Answer: Yes, while both belong to the same family of hormones called progestogens, there is at least one key difference between the two which has been shown to be detrimental to the nature of their affect on the body; progesterone is bio-identical -is the exact form as the natural progesterone produced by the human ovaries and adrenal glands- while progestin is non bio-identical. A review of data available from the many studies comparing the effects of these two hormones on both human and animal subjects shows that their effects differ in some quite important ways. For example, as mentioned earlier, progestin appears to counter estrogen’s effects in certain tissue such as the uterus, but may enhance the effects in other tissue such as the breast and bone. Since impact on the breast tissue is a significant area of difference between these two hormones, it would be logical to ask whether there is a corresponding difference in risk for breast cancer. Had the WHI reseach included an estrogen+progesterone wing, would such fundamental differences have led to alternate results?

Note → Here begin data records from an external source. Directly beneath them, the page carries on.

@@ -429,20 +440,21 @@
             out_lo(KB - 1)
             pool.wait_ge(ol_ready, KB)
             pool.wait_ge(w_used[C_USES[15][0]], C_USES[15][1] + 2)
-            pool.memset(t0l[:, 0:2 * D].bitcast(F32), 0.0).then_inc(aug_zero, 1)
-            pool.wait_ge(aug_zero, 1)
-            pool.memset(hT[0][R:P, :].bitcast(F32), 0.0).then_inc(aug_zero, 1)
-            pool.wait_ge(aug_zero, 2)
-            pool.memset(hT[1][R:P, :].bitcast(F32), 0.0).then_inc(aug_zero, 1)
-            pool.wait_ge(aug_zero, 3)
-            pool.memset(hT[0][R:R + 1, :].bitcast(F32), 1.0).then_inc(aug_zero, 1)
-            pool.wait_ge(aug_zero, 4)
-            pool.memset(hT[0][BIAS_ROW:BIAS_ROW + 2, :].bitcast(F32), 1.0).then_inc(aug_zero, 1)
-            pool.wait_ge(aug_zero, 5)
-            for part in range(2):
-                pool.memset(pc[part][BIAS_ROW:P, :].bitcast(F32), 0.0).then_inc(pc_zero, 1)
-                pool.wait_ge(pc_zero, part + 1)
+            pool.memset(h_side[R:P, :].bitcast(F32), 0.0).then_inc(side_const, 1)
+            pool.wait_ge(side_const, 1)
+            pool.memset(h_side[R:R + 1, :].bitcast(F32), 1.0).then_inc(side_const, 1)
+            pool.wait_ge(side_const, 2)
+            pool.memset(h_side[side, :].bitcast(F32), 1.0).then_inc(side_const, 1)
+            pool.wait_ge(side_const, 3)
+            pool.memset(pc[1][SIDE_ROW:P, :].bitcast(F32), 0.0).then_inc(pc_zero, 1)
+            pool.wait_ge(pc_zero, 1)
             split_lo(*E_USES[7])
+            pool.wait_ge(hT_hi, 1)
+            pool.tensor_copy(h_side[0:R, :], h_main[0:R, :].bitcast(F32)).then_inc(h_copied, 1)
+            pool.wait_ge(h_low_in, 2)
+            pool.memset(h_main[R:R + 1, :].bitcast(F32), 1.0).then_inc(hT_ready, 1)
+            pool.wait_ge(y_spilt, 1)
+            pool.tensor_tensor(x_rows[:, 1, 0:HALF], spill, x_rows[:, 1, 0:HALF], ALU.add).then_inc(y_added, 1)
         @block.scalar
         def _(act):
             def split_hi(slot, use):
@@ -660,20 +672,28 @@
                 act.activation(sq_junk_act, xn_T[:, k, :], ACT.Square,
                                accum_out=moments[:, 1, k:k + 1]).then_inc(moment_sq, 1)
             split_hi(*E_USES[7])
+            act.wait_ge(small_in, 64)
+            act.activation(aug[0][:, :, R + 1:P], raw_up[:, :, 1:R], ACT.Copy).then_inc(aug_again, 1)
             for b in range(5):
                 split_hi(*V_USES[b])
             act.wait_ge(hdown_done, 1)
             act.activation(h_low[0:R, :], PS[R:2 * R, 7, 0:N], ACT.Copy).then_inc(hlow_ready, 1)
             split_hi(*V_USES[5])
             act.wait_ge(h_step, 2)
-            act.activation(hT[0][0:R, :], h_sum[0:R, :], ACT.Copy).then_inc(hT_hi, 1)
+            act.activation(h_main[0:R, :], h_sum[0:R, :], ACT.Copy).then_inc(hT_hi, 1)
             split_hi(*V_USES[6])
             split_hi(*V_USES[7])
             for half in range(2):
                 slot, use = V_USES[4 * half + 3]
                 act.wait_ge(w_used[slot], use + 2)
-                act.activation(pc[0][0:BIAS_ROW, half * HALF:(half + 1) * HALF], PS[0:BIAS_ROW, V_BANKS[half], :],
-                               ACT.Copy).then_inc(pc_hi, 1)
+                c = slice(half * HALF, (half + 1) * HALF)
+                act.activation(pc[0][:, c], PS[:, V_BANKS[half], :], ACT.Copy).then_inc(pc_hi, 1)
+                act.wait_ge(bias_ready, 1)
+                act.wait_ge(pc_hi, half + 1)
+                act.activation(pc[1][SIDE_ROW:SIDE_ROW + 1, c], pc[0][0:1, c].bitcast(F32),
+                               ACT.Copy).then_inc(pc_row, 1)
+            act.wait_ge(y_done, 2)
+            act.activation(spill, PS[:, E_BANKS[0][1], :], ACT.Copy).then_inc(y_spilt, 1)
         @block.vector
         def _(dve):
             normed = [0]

How different is the effect of Progesterone vs Progestin on breast tissue?

Breast cells are subject to ongoing cell division due to constant exposure to Estrogen. During the process of cell division, DNA inside the breast cell can become damaged. Damaged cells have the capacity to become precancerous and eventually cancerous. But nature has its own tried and true solution for this problem, it is called Apoptosis. Apoptosis or “programmed cell death” is the key mechanism by which the body is rid of cells with damaged DNA thus preventing the process of precancerous/ cancerous cell development.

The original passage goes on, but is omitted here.